ENTRIES SUPPLIED:
* * * * * * *

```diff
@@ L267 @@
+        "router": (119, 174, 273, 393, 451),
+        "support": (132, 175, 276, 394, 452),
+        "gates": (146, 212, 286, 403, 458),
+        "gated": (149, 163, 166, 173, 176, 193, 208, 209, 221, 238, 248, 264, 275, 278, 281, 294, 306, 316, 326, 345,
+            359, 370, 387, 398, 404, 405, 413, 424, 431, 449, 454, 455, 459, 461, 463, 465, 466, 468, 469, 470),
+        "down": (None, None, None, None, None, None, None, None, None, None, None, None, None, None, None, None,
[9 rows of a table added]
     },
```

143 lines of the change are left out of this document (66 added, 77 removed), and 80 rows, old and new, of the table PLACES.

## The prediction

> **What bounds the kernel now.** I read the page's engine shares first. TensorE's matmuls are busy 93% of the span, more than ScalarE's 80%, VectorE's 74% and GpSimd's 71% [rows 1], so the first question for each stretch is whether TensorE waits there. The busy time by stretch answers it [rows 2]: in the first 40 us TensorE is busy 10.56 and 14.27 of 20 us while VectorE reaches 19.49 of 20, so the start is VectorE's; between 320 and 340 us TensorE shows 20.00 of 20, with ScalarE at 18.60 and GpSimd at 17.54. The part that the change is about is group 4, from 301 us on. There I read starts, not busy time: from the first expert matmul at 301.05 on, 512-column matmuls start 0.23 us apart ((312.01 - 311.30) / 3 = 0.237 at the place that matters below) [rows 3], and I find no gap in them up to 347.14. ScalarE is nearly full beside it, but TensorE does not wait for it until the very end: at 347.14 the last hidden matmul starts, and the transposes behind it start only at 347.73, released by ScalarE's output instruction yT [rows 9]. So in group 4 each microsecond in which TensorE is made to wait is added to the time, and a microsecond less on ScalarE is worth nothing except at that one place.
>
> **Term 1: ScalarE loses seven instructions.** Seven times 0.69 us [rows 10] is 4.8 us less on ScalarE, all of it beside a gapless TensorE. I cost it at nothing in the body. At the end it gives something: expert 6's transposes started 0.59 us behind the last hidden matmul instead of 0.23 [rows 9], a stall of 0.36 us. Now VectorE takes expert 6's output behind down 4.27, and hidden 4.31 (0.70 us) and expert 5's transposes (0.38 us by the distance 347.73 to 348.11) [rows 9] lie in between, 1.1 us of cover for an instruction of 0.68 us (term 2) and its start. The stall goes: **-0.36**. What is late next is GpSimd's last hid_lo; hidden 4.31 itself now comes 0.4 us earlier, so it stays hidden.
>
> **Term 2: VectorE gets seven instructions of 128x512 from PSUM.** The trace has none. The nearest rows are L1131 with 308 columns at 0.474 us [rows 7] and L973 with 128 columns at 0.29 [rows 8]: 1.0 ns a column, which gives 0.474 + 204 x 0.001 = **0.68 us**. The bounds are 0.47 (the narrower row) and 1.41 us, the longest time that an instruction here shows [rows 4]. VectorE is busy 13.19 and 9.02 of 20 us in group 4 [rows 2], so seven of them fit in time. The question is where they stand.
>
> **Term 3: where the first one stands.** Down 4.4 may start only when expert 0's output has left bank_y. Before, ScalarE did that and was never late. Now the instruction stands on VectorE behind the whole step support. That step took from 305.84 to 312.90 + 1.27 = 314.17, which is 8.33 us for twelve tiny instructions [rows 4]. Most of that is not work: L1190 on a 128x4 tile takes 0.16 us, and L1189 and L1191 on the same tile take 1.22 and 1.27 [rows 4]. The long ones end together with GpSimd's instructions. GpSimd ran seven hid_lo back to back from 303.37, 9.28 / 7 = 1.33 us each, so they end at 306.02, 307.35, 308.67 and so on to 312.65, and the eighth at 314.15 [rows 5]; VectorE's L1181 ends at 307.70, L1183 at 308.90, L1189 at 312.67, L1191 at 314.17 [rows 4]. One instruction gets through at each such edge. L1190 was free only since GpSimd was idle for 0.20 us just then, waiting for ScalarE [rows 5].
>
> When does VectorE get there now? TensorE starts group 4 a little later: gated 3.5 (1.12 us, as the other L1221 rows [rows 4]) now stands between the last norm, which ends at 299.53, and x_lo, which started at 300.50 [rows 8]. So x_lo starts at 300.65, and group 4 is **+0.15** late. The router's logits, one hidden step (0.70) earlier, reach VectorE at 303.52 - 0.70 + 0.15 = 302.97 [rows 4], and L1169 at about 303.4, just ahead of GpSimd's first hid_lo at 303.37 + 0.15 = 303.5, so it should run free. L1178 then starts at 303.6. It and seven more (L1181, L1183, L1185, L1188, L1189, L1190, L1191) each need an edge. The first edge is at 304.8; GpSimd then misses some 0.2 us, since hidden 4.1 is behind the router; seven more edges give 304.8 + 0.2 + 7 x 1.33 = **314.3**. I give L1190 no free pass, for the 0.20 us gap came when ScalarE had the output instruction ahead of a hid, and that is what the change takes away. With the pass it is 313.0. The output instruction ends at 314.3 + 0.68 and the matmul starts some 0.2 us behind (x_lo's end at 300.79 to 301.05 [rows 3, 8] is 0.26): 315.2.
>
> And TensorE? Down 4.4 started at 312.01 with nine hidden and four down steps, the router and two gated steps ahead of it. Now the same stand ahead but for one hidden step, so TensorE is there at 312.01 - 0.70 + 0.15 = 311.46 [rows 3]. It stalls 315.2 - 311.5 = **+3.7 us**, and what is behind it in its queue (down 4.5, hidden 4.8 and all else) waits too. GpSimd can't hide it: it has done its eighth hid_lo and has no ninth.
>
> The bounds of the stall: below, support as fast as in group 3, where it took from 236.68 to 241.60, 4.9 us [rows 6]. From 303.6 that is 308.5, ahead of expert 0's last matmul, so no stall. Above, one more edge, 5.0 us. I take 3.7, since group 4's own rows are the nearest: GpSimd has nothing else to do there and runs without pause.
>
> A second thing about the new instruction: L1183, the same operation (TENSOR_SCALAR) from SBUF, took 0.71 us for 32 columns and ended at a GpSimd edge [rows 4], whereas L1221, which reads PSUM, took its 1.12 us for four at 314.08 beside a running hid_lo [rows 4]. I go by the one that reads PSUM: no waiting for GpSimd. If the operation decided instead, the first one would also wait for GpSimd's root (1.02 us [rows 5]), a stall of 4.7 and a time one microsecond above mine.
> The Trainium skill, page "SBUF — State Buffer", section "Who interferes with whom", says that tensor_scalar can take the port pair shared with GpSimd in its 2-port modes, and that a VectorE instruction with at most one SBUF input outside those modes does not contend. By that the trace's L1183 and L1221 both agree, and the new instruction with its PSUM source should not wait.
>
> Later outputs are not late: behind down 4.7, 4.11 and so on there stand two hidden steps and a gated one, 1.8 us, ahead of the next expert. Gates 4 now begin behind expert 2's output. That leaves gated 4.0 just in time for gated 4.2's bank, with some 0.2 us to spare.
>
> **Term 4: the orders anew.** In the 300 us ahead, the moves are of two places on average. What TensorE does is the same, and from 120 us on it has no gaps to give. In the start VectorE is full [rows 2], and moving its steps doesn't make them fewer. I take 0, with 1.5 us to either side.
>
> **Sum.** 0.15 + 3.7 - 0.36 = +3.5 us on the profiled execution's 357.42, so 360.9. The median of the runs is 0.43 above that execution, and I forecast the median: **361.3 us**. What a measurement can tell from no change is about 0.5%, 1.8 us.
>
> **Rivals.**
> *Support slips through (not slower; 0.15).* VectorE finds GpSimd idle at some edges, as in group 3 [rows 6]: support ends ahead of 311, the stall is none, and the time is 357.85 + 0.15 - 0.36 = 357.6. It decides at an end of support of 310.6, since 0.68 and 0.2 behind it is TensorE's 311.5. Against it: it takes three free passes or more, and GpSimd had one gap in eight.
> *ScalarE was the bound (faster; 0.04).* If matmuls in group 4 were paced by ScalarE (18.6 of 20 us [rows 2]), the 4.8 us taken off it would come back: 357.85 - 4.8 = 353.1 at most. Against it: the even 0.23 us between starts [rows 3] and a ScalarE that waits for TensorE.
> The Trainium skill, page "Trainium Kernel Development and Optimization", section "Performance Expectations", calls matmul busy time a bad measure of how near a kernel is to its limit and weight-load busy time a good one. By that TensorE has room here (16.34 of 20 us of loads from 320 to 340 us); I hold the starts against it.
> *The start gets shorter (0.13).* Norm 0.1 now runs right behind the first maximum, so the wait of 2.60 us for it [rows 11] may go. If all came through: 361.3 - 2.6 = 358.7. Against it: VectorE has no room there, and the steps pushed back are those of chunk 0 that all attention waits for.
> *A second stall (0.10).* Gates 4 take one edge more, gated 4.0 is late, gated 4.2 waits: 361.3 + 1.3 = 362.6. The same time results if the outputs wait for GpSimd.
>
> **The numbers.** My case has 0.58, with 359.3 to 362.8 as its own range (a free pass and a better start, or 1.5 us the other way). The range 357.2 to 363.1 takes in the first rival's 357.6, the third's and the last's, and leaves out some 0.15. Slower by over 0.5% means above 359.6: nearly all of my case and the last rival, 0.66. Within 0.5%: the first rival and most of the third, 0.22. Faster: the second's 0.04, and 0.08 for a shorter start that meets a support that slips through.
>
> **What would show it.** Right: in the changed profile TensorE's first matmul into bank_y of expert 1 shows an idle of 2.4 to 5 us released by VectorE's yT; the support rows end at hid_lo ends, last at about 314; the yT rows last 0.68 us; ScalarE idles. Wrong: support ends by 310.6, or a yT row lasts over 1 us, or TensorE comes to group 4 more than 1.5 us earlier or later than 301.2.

* * * * * * *

For each line above that includes "room", make a copy.

RESULT FOR THIS EXERCISE:
> The Trainium skill, page "Trainium Kernel Development and Optimization", section "Performance Expectations", calls matmul busy time a bad measure of how near a kernel is to its limit and weight-load busy time a good one. By that TensorE has room here (16.34 of 20 us of loads from 320 to 340 us); I hold the starts against it.
> *The start gets shorter (0.13).* Norm 0.1 now runs right behind the first maximum, so the wait of 2.60 us for it [rows 11] may go. If all came through: 361.3 - 2.6 = 358.7. Against it: VectorE has no room there, and the steps pushed back are those of chunk 0 that all attention waits for.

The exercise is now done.